Author disclosure: No relevant financial affiliations.

There is great interest in technology to improve health; however, new devices do not always live up to the hype. Although continuous glucose monitoring may benefit patients with type 1 diabetes mellitus, there is limited evidence that it offers similar benefits in patients with type 2 diabetes, regardless of whether they are taking insulin.

Rather than directly measuring blood glucose levels, continuous glucose monitoring devices track levels indirectly by measuring interstitial fluid glucose levels via a subcutaneous sensor attached to an external transmitter located on the upper arm or abdomen. Some monitors communicate continually with a receiver such as a smartphone and will send alerts for hyperglycemia or hypoglycemia. Flash glucose monitoring devices (e.g., Freestyle Libre) do not notify patients but transmit data when the receiver is in close proximity to the transmitter.1

Continuous glucose monitoring can alert patients with type 2 diabetes that they are becoming hypoglycemic, especially those using insulin who are at risk of severe hypoglycemia requiring urgent medical care. Although three studies have shown fewer episodes of hypoglycemia with continuous glucose monitoring, the ability to decrease the risk of severe hypoglycemia has not been demonstrated.24

No long-term studies have been performed to determine whether continuous glucose monitoring improves patient-oriented outcomes in type 2 diabetes.
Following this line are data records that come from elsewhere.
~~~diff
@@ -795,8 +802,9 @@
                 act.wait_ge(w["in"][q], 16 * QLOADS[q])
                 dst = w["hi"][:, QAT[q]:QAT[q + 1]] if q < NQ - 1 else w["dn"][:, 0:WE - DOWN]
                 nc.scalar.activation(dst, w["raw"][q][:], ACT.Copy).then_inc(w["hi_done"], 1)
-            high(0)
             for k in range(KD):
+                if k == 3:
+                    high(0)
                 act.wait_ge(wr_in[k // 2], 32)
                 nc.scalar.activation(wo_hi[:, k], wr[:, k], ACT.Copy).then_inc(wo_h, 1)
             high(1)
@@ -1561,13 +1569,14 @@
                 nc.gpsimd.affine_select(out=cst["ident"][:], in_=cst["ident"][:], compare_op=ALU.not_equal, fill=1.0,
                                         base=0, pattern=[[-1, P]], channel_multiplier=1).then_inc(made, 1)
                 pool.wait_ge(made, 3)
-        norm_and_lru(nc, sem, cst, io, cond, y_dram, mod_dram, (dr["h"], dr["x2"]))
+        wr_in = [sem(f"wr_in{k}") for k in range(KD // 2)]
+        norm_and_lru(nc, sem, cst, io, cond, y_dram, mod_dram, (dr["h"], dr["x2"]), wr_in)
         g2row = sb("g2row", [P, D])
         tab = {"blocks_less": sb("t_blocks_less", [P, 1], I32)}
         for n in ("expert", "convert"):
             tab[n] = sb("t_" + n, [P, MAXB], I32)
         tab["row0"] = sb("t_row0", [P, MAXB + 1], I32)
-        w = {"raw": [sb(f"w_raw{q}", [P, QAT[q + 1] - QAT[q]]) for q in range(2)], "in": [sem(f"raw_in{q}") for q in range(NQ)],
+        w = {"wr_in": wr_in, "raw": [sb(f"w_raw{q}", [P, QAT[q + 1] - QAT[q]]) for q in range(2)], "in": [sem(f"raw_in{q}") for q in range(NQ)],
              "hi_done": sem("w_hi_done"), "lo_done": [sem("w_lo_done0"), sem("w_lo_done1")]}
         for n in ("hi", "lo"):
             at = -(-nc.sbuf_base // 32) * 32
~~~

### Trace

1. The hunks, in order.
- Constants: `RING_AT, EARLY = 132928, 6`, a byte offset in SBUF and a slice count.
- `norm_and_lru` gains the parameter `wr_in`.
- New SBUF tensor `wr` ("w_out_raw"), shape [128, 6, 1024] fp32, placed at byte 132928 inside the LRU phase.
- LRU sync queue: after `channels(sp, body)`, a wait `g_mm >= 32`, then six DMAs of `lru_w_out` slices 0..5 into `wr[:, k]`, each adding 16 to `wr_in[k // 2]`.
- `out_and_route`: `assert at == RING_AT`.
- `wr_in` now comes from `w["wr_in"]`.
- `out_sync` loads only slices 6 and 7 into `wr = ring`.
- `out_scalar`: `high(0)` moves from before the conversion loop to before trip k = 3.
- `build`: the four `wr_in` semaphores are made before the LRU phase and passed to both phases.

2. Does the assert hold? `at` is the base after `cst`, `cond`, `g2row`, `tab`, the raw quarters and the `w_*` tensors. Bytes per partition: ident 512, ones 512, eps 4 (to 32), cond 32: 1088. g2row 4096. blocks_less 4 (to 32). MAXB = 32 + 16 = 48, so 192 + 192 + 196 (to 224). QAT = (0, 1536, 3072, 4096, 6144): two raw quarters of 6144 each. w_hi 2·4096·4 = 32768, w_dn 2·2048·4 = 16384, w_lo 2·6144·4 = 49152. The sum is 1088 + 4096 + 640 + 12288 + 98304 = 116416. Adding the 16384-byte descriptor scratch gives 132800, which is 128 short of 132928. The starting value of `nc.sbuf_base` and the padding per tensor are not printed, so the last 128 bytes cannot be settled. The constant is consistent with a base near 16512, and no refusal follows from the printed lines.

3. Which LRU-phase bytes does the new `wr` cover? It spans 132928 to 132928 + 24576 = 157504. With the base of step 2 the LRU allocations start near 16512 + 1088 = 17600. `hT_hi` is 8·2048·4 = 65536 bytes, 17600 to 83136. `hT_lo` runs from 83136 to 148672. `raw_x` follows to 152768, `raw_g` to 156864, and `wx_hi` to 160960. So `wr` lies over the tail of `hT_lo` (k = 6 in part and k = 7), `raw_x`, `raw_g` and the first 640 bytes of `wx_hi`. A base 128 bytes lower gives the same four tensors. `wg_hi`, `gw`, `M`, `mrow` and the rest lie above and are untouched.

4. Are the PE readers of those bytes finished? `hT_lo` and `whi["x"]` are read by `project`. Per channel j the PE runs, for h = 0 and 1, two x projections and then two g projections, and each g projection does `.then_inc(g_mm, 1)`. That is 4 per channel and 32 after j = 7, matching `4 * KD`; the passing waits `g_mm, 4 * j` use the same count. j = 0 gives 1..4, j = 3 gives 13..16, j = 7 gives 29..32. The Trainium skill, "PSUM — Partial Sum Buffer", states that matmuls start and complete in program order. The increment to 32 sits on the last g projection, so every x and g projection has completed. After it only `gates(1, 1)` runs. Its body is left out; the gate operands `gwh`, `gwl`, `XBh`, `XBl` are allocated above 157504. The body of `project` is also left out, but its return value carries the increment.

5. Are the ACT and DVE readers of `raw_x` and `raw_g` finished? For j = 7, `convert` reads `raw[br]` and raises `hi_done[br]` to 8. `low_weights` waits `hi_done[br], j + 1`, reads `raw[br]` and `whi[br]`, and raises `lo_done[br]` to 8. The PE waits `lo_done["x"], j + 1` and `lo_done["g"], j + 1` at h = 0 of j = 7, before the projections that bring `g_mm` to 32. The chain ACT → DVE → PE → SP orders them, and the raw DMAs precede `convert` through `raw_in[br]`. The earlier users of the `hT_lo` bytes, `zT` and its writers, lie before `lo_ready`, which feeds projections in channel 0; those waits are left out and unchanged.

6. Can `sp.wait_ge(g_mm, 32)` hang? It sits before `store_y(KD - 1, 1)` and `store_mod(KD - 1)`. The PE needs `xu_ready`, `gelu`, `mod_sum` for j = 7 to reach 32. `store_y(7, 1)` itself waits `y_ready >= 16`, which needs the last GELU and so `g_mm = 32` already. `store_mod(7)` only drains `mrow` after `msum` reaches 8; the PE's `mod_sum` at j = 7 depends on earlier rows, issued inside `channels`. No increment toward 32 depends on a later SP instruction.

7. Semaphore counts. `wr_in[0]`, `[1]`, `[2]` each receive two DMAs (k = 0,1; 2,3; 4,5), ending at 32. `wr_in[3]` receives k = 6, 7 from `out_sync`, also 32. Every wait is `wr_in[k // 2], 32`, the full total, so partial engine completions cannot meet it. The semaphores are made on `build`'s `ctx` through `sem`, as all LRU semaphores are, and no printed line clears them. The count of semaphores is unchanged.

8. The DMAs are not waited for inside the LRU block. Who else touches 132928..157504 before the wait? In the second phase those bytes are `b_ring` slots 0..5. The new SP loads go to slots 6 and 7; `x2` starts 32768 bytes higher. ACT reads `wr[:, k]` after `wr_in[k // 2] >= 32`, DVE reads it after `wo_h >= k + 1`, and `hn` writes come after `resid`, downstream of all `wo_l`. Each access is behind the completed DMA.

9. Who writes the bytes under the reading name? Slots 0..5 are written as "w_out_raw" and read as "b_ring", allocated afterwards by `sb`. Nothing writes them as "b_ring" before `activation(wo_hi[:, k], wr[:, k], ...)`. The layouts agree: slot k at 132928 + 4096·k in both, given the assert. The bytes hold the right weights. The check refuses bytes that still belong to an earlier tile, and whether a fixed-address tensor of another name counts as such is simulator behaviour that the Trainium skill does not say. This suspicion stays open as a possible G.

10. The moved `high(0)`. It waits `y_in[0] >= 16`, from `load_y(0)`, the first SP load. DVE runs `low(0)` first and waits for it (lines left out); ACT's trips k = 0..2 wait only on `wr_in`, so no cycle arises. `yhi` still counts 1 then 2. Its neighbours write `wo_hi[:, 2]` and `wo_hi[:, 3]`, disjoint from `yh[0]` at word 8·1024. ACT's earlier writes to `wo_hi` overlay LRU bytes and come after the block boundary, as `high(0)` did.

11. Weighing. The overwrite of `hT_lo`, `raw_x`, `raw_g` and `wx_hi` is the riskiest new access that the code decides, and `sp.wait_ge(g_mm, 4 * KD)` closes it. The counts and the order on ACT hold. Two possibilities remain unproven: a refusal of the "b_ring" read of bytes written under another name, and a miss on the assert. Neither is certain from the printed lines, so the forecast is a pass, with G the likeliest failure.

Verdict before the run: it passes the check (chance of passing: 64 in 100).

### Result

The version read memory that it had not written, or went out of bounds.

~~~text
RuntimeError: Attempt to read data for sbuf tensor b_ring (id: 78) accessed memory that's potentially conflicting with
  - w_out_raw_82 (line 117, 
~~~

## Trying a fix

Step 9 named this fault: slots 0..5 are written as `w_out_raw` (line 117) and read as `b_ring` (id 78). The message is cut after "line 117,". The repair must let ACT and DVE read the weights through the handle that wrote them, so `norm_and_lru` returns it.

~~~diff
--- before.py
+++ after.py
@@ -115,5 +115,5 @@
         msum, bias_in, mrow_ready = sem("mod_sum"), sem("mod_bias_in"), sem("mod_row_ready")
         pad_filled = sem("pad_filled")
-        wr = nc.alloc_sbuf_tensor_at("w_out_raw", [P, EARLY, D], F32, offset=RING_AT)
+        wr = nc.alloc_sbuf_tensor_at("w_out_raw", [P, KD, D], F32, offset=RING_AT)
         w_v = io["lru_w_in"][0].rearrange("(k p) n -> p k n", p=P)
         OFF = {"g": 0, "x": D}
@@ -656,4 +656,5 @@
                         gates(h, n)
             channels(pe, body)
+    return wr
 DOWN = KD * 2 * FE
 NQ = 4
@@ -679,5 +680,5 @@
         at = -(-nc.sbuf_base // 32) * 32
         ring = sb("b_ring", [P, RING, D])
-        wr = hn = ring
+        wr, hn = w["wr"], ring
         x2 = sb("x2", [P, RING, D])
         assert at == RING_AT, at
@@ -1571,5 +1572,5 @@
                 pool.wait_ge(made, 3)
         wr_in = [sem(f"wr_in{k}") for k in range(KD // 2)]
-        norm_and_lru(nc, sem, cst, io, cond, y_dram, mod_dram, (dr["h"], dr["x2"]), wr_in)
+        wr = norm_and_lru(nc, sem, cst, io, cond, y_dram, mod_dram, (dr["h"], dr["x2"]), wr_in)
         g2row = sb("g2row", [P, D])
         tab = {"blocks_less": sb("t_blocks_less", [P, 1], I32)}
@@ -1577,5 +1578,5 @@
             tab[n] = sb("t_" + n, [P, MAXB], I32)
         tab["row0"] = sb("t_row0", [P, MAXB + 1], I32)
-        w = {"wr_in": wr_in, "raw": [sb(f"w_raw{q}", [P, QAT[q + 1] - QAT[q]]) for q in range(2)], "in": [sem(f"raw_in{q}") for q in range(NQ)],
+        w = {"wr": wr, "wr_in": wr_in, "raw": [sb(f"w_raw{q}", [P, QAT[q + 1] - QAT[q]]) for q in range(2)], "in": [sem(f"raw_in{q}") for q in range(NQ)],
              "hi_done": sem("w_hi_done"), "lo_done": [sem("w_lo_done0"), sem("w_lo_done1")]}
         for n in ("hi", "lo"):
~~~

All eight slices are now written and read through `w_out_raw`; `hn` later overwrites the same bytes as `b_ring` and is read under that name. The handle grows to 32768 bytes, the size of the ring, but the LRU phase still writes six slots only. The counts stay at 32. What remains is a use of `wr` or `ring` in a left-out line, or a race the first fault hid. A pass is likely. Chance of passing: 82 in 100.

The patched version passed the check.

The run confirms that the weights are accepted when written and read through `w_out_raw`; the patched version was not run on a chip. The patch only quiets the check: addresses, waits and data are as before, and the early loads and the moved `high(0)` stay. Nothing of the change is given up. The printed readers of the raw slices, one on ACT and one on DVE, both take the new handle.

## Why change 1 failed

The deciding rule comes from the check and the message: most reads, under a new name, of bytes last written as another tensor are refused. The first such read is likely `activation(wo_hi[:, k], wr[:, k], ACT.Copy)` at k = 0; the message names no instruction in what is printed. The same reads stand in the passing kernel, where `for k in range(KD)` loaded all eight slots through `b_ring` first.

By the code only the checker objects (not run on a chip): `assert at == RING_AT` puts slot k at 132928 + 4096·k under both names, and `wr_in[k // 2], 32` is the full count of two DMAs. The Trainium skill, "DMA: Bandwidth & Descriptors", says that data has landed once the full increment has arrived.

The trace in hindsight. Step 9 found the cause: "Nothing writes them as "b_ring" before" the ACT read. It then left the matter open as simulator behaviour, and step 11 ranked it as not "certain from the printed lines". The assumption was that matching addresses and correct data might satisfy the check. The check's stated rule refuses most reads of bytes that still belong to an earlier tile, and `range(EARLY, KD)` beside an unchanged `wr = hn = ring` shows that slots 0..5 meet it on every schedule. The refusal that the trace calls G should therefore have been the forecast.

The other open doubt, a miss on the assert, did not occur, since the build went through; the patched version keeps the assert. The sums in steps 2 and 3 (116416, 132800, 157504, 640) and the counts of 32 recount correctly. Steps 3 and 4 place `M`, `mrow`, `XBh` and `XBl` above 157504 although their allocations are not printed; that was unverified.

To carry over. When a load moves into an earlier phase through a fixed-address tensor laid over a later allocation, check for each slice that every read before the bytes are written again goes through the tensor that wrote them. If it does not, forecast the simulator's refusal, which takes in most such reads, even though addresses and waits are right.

Compared with finger-stick monitoring, continuous glucose monitoring has not been shown to improve AlC levels after six months in patients receiving multiple daily insulin injections (7.7% vs. 8.0% in one study and 8.4% vs. 8.3% in another study).2,3 In a randomized study of 158 patients, there was no difference in overall or diabetes-specific quality of life at six months between patients using continuous glucose monitoring and those who were self-monitoring.3

The cost of continuous glucose monitoring ranges from $2,500 to $6,000 per year. A flash reading device costs approximately $100, with replaceable sensors costing another $120 to $200 monthly.5 Other devices cost $1,000 to $1,400, with replaceable sensors costing an additional $35 to $100 every seven to 10 days. Yearly battery replacement costs about $500.6 The cost-effectiveness of continuous glucose monitoring in patients with type 2 diabetes has not been studied. Currently, Medicare pays for continuous glucose monitoring only in patients receiving insulin via a pump or multiple daily injections who require four or more daily finger-stick glucose measurements.7 Insurance companies, if they provide coverage, may require a letter of medical necessity and possibly additional documentation.

Continuous glucose monitoring has a few potential advantages. The ability to get in-the-moment glucose readings without a finger stick may be appealing to patients. Physicians may appreciate the longitudinal data on blood glucose excursions that the devices offer. However, as with other technology introduced into health care, the promise that more data will lead to better patient outcomes has not yet been realized. Most people with type 2 diabetes do not require self-monitoring of blood glucose, and unnecessary monitoring not only wastes money but can negatively impact quality of life.8 Until we have research supporting continuous glucose monitoring for patients with type 2 diabetes, especially those not receiving regular insulin injections, there are no patient-oriented benefits to justify its great expense and additional hassles for patients and physicians.

Editor's Note: Dr. Shaughnessy is an assistant medical editor for AFP.